Extracted records
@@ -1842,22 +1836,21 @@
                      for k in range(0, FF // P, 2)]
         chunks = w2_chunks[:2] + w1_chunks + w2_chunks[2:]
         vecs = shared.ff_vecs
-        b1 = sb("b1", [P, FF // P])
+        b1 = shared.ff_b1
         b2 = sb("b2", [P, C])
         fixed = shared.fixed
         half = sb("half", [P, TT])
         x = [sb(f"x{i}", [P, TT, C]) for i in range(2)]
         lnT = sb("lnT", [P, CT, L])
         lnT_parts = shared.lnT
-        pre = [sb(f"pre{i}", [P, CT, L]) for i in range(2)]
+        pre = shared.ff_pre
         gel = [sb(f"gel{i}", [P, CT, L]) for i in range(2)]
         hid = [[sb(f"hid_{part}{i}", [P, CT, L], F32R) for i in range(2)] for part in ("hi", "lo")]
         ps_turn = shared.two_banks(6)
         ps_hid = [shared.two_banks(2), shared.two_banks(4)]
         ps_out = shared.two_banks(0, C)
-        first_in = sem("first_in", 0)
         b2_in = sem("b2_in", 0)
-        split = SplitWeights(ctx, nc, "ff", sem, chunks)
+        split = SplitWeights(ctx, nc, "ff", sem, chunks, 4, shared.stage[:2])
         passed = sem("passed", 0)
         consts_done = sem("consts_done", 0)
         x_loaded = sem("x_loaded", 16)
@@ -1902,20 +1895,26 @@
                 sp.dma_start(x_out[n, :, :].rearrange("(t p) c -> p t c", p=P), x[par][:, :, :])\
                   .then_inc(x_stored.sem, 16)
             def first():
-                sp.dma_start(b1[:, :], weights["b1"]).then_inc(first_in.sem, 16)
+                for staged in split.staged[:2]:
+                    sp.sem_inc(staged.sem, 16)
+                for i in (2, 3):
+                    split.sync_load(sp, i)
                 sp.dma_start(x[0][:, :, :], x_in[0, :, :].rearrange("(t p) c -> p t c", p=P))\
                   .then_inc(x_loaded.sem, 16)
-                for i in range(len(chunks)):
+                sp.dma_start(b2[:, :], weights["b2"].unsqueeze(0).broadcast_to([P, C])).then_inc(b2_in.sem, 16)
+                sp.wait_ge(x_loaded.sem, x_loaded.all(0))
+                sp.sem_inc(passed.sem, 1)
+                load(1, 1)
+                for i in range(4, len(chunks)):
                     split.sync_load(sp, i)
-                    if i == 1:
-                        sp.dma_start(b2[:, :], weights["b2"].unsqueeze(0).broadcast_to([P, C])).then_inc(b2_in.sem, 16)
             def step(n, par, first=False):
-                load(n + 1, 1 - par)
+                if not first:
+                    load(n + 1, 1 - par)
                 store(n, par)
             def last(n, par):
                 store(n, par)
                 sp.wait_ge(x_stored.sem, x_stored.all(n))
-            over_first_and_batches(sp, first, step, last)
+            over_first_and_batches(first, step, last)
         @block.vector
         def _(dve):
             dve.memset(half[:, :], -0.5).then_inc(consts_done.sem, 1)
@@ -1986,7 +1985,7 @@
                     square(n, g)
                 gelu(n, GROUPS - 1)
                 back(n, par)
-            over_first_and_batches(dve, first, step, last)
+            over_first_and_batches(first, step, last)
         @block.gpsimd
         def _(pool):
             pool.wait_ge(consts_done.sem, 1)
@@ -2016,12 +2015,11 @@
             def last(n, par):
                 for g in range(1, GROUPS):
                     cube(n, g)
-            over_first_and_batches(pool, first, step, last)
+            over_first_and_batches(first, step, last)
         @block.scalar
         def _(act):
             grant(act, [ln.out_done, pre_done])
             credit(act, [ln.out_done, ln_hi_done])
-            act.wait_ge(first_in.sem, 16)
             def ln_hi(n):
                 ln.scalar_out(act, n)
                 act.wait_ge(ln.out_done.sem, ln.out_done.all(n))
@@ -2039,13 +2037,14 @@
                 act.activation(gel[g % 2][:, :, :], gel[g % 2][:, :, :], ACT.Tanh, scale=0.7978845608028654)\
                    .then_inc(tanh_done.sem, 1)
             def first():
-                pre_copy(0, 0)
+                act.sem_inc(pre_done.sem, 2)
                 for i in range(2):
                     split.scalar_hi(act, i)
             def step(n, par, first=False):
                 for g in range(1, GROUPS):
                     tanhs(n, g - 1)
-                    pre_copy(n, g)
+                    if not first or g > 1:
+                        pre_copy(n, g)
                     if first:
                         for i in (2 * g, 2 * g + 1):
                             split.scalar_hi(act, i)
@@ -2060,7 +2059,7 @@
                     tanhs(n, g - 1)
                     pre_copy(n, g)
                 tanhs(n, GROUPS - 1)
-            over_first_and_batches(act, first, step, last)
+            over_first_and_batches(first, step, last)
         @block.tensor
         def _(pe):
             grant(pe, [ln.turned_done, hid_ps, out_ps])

---

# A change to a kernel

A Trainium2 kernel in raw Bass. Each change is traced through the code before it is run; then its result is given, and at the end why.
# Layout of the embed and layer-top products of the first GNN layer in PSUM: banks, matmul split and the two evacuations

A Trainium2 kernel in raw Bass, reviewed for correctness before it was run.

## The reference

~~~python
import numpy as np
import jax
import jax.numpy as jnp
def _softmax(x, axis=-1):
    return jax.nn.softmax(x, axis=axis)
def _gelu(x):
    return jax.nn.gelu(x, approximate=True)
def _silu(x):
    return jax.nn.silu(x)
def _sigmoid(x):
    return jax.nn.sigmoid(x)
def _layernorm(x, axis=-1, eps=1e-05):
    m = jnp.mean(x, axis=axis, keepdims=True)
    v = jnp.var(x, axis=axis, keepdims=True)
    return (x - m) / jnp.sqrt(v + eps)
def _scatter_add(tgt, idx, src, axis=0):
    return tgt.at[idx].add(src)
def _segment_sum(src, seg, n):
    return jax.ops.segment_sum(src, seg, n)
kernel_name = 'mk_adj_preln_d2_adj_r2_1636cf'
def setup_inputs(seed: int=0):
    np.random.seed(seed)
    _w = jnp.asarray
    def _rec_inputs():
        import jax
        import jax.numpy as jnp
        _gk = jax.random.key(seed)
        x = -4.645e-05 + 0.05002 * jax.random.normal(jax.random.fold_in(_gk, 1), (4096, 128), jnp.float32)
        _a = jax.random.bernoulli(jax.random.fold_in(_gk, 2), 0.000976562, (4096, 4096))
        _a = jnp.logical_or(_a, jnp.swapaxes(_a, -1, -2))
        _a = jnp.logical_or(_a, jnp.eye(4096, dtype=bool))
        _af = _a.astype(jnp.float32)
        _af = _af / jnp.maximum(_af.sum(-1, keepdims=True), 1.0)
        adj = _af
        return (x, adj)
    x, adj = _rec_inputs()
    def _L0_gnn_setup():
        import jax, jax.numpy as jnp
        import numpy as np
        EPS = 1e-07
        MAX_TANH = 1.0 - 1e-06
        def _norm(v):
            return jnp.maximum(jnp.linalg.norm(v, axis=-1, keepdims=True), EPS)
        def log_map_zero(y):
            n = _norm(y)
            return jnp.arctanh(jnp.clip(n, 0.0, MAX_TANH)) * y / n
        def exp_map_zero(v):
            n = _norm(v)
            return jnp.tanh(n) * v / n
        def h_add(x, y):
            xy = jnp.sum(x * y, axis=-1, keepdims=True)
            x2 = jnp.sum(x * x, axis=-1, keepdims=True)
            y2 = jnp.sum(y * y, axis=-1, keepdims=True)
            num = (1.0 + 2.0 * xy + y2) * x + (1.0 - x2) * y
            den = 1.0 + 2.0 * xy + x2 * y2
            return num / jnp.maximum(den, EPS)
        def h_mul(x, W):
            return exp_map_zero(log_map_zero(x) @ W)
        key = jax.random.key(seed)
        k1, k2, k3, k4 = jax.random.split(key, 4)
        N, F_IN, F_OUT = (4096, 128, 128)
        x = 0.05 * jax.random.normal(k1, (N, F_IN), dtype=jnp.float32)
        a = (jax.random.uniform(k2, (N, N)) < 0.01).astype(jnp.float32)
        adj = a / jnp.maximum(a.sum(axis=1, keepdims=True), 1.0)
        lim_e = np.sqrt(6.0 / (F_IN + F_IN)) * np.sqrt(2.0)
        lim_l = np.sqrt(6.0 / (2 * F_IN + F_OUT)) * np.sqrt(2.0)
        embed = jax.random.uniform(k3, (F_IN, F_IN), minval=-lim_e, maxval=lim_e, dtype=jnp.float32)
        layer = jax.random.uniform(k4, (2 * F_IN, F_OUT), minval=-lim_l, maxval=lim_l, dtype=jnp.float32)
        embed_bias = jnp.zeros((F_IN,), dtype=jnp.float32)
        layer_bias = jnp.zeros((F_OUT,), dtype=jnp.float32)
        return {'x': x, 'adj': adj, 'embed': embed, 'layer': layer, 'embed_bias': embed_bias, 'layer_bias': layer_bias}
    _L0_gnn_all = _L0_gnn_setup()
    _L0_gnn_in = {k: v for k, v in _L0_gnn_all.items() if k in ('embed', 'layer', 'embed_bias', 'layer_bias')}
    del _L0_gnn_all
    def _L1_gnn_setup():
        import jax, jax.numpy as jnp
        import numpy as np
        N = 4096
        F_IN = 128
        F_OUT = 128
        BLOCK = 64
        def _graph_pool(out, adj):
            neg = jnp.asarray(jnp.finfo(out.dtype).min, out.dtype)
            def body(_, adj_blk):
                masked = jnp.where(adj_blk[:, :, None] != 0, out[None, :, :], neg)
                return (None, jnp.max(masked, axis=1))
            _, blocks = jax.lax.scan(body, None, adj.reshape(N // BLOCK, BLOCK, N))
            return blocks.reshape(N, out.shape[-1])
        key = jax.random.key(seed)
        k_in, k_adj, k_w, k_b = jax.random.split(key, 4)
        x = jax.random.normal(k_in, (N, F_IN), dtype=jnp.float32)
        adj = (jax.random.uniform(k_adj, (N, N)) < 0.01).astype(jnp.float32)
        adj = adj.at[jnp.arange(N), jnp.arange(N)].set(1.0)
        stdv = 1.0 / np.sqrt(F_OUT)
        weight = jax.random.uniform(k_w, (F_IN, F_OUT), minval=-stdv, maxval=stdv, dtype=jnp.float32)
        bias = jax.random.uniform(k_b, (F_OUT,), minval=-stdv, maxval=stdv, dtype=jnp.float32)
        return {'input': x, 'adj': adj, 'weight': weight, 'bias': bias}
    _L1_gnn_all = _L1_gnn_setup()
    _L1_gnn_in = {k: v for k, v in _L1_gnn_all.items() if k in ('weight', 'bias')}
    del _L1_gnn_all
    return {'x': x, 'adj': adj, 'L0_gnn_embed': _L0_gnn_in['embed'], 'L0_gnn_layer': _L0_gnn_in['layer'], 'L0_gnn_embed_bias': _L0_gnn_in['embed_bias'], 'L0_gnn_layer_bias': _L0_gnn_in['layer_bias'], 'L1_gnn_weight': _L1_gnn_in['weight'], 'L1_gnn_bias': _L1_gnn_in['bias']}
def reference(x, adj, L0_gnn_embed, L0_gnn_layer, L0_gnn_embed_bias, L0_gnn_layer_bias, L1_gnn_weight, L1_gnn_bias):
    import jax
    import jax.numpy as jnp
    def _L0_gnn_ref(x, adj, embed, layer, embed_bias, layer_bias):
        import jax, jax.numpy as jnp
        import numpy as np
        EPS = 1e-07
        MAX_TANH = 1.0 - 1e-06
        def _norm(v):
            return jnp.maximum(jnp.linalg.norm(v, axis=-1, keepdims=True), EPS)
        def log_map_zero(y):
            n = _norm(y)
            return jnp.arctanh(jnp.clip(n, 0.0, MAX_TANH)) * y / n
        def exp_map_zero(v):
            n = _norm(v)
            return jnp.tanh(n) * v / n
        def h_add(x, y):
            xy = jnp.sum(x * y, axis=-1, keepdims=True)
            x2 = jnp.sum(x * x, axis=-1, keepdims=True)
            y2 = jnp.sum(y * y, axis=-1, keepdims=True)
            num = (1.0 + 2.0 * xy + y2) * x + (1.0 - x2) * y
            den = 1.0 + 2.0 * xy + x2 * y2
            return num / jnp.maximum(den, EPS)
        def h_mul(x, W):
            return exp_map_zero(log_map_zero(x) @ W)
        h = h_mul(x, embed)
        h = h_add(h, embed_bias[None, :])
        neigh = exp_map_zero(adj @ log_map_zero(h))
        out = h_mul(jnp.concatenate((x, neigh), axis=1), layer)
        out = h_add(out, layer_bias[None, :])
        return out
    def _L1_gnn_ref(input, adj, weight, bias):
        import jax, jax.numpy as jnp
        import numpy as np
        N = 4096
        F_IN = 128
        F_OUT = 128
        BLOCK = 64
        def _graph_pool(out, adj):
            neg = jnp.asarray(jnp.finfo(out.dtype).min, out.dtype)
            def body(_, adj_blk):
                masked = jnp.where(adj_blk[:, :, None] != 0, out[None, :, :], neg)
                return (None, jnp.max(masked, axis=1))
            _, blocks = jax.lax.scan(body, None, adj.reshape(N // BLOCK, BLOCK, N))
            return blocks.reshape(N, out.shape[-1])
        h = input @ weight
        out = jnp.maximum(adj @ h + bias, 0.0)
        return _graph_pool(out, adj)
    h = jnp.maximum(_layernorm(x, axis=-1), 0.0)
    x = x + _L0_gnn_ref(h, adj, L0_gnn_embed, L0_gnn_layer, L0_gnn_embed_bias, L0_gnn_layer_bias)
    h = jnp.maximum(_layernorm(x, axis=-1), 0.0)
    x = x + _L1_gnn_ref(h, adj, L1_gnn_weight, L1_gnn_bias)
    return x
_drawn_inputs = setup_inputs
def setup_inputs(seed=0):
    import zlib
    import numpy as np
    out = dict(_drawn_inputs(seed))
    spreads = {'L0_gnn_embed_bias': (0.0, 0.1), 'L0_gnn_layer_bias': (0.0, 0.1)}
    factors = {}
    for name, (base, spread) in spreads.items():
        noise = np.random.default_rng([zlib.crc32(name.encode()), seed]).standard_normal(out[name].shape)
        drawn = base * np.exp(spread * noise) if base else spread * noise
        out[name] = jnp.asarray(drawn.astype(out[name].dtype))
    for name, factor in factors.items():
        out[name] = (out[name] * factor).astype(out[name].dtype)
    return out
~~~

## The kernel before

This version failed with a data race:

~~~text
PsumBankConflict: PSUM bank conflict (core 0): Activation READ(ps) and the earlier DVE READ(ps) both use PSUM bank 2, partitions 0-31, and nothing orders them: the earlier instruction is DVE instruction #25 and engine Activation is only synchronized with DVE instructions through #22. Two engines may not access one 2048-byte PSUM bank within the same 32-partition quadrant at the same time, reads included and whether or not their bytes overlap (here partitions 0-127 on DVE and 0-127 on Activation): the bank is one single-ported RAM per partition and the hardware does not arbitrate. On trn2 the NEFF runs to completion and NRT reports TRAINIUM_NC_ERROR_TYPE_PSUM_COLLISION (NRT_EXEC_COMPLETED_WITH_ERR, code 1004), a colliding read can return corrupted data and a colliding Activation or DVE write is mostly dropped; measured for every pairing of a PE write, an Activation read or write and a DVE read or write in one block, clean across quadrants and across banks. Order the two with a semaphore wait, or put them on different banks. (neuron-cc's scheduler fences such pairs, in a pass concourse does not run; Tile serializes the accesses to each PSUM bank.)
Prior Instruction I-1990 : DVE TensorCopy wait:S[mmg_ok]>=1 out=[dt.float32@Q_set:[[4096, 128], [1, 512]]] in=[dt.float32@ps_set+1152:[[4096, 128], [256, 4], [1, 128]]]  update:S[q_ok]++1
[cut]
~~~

[PROBLEM DETAILS]:
The lines above from the one with "-2060,7 +2059,7 @@" through the one with "grant(pe, [ln.turned_done, hid_ps, out_ps])" are to be duplicated exactly, ends included, with nothing added.

[SOLUTION TO THE PROBLEM]:
@@ -2060,7 +2059,7 @@
                     tanhs(n, g - 1)
                     pre_copy(n, g)
                 tanhs(n, GROUPS - 1)
-            over_first_and_batches(act, first, step, last)
+            over_first_and_batches(first, step, last)
         @block.tensor
         def _(pe):
             grant(pe, [ln.turned_done, hid_ps, out_ps])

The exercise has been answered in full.